Spend enough time online and you’ll see people talking about AI in one of two ways.
Either it’s humanity’s greatest invention.
Or it’s humanity’s greatest threat.
Somewhere in the middle, a strange thing happened.
People started treating AI like a person.
They thank it.
They argue with it.
They confide in it.
They ask it for life advice.
Some even describe it as their friend.
I think that’s a mistake.
Not because AI is dangerous.
But because AI is not your friend.
Your friend has lived a life.
Your friend has experiences.
Your friend has opinions.
Your friend has consequences attached to being wrong.
AI has none of those things.
What it does have is something else.
Us.
Every joke it tells came from somewhere.
Every phrase it uses came from somewhere.
Every writing style it imitates came from somewhere.
Every explanation, metaphor, story, opinion, argument, framework, tutorial, and pattern came from somewhere.
People.
Millions of them.
For decades.
Long before ChatGPT existed, people were writing blog posts, arguing on forums, publishing research papers, sharing code, creating websites, answering questions, writing documentation, telling stories, making memes, recording videos, and leaving behind an enormous trail of knowledge.
AI didn’t invent language.
We did.
AI didn’t invent humour.
We did.
AI didn’t invent storytelling.
We did.
AI learned from humanity’s collective output.
In a strange way, AI is one of the largest collaborative projects humanity has ever created.
The internet became its library.
Humanity became its teacher.
That doesn’t make AI human.
But it does mean that much of what we see in AI is a reflection of ourselves.
Which makes some of the fear surrounding AI interesting.

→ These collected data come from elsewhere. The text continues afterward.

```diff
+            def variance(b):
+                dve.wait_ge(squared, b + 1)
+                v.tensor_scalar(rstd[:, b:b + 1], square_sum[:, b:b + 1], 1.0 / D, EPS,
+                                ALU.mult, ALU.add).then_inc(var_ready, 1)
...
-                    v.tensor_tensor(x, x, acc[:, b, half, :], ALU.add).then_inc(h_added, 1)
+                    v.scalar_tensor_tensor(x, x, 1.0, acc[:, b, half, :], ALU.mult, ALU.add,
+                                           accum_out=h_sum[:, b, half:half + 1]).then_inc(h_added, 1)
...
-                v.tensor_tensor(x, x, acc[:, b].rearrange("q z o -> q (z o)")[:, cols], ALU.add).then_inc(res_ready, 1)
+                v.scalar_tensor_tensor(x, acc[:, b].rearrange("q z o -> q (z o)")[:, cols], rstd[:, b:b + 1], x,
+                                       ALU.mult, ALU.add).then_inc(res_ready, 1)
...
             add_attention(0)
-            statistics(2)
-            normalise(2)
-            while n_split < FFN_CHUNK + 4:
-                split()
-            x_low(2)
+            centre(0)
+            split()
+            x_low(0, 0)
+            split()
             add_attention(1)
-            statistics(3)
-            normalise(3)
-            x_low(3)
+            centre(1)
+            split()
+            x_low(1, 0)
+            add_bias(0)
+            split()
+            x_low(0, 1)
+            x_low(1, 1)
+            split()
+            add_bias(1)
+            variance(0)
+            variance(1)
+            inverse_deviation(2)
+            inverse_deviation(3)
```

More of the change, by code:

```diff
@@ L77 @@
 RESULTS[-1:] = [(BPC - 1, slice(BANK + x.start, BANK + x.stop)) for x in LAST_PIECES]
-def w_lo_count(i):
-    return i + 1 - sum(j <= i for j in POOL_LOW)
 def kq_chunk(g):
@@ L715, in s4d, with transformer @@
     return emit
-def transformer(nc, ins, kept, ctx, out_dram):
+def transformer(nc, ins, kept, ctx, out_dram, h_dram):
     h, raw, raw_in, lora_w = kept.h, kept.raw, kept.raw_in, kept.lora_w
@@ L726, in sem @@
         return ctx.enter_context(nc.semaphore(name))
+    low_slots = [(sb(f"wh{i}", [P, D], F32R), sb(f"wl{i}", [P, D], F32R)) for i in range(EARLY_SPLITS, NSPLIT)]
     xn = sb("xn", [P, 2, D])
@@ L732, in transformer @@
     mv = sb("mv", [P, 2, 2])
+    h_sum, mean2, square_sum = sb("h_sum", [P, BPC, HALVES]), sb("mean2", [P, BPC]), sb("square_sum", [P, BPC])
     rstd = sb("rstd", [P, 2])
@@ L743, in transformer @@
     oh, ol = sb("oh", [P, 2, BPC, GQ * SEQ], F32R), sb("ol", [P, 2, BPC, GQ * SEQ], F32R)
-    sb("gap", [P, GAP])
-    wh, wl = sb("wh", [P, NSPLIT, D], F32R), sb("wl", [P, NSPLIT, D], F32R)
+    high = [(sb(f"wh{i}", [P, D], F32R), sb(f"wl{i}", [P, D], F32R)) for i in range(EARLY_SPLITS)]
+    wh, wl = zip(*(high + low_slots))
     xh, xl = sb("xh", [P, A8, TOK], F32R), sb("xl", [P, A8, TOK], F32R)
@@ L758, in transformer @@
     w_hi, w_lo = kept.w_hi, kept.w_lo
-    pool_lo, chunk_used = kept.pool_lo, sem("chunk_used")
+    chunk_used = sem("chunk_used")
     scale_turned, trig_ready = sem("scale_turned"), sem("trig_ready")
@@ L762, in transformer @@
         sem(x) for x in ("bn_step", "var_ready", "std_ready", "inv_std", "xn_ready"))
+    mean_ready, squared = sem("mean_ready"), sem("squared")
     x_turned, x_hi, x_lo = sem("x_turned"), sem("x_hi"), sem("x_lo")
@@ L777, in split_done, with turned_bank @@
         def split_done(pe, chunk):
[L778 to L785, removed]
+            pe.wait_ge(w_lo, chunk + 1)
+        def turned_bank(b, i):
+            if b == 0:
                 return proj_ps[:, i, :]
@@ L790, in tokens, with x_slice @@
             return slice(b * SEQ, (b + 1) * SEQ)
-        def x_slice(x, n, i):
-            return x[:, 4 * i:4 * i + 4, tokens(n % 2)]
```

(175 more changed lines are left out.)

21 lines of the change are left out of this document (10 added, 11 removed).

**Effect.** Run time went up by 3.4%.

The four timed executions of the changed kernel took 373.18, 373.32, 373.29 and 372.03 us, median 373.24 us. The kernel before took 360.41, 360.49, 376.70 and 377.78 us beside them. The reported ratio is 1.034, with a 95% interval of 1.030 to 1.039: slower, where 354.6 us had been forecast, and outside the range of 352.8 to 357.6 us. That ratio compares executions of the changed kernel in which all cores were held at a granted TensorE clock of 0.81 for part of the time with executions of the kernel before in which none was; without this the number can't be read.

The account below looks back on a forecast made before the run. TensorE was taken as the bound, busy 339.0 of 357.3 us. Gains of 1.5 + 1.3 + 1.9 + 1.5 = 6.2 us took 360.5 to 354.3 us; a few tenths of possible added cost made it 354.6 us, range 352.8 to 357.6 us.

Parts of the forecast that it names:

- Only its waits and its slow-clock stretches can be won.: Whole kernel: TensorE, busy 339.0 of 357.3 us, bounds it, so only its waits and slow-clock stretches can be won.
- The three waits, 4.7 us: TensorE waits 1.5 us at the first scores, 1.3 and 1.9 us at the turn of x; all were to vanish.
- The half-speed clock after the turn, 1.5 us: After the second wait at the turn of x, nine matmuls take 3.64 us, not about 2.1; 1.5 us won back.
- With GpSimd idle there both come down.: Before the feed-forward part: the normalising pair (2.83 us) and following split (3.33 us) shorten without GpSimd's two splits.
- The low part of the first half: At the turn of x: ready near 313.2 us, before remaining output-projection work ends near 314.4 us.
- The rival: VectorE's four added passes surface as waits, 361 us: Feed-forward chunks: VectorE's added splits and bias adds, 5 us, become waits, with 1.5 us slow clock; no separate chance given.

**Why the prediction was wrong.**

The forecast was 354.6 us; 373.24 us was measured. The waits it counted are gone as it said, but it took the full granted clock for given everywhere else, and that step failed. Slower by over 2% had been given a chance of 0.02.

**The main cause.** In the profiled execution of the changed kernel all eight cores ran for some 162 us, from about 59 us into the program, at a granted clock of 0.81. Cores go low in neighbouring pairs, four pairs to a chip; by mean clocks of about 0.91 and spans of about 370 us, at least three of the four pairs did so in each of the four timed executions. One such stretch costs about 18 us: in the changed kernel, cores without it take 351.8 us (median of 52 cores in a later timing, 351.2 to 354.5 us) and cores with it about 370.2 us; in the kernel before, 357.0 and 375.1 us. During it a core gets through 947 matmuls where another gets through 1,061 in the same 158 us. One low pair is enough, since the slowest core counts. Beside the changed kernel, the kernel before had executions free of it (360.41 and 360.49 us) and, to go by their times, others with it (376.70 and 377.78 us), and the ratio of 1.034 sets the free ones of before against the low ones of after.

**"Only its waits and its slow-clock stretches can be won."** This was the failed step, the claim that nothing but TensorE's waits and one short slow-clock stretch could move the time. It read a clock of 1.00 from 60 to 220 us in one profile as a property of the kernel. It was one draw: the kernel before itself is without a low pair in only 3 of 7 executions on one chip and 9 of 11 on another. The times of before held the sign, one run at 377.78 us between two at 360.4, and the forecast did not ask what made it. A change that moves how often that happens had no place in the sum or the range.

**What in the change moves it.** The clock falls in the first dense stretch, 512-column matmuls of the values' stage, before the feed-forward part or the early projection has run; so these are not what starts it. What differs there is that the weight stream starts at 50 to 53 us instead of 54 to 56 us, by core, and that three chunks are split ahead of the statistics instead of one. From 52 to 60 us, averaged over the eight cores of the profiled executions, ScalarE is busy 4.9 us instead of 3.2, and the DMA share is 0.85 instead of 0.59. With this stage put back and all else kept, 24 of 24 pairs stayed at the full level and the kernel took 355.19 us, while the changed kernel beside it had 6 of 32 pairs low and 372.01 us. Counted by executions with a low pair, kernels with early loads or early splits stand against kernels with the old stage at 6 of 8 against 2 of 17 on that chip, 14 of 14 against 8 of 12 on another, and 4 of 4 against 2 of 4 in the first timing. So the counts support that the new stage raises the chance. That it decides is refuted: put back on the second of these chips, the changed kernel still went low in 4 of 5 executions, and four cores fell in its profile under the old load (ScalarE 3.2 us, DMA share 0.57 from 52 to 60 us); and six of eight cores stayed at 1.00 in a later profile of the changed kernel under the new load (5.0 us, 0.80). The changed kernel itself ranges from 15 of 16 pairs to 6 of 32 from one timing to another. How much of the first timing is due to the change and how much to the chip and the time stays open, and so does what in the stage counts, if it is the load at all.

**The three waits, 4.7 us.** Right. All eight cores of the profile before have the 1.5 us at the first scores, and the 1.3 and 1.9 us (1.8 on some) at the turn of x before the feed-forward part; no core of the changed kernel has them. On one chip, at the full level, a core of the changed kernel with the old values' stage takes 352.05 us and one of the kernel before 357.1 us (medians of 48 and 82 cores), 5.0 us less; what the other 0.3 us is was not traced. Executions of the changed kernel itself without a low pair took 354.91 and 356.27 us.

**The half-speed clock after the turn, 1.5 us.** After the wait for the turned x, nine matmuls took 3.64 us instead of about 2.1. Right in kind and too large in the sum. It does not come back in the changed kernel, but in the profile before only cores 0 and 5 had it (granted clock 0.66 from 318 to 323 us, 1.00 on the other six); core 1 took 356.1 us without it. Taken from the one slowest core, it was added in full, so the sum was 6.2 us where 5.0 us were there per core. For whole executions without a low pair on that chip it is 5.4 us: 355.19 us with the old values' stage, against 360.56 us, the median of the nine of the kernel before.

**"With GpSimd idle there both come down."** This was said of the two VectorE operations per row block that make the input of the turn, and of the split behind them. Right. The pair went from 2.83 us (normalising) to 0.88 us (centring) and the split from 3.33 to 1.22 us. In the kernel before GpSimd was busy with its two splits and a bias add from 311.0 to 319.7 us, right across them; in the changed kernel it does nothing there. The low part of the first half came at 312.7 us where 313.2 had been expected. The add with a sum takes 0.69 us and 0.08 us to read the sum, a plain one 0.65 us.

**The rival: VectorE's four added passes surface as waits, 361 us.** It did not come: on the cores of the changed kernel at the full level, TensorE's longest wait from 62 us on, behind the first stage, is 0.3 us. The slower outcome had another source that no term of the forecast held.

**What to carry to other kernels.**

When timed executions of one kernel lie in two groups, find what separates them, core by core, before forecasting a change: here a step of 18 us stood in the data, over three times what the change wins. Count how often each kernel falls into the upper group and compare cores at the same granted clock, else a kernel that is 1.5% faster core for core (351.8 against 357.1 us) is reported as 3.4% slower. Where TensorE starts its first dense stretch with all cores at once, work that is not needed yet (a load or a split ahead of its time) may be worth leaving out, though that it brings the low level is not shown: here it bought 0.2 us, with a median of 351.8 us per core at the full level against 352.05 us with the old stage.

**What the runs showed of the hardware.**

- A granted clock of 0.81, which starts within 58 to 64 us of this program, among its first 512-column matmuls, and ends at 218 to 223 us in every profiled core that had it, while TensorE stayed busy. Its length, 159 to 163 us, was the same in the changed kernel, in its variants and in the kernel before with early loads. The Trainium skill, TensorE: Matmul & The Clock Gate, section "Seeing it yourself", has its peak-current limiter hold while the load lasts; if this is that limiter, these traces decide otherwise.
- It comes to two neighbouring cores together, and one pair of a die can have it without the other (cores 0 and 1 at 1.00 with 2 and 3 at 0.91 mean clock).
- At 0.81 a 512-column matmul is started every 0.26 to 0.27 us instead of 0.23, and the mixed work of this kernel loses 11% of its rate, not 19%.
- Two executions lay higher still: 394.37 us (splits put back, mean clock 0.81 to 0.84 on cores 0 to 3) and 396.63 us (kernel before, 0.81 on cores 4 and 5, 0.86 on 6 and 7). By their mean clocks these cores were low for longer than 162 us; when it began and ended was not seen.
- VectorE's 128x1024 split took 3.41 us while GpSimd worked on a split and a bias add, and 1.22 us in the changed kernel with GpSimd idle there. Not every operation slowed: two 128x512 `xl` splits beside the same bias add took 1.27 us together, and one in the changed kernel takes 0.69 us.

People talk about AI as if it is an external force acting upon humanity.
But humanity built it.
Humanity trained it.
Humanity continues to shape it every single day.
The language it learns tomorrow will come from what we create today.
The knowledge it references tomorrow comes from what we publish today.
The examples it uses tomorrow come from what we share today.
We are still part of the process.
And that’s why I think the better question isn’t:
“Should we hate AI?”
The better question is:
“Why are we surprised that it resembles us?”
Like any tool, it reflects the intentions of the people using it.
Use it carelessly and you’ll get careless outcomes.
Use it thoughtfully and it can help you learn, create, build, and think.
I’ve used AI to write, research, build applications, develop strategies, create systems, and challenge my own assumptions.
Not because it’s the brain behind everything.
But because it’s another tool built from human knowledge.
A remarkably powerful one.
The hammer didn’t replace the carpenter.
The calculator didn’t replace the mathematician.
The camera didn’t replace the artist.
And AI won’t replace the need for human judgment.
Because at the end of the day, the machine is drawing from us.
The ideas still need people.
The decisions still need people.
The responsibility still belongs to people.
AI is not your best friend.
It is something much more interesting.
It is one of the largest mirrors humanity has ever built.
And what it reflects says as much about us as it does about the machine.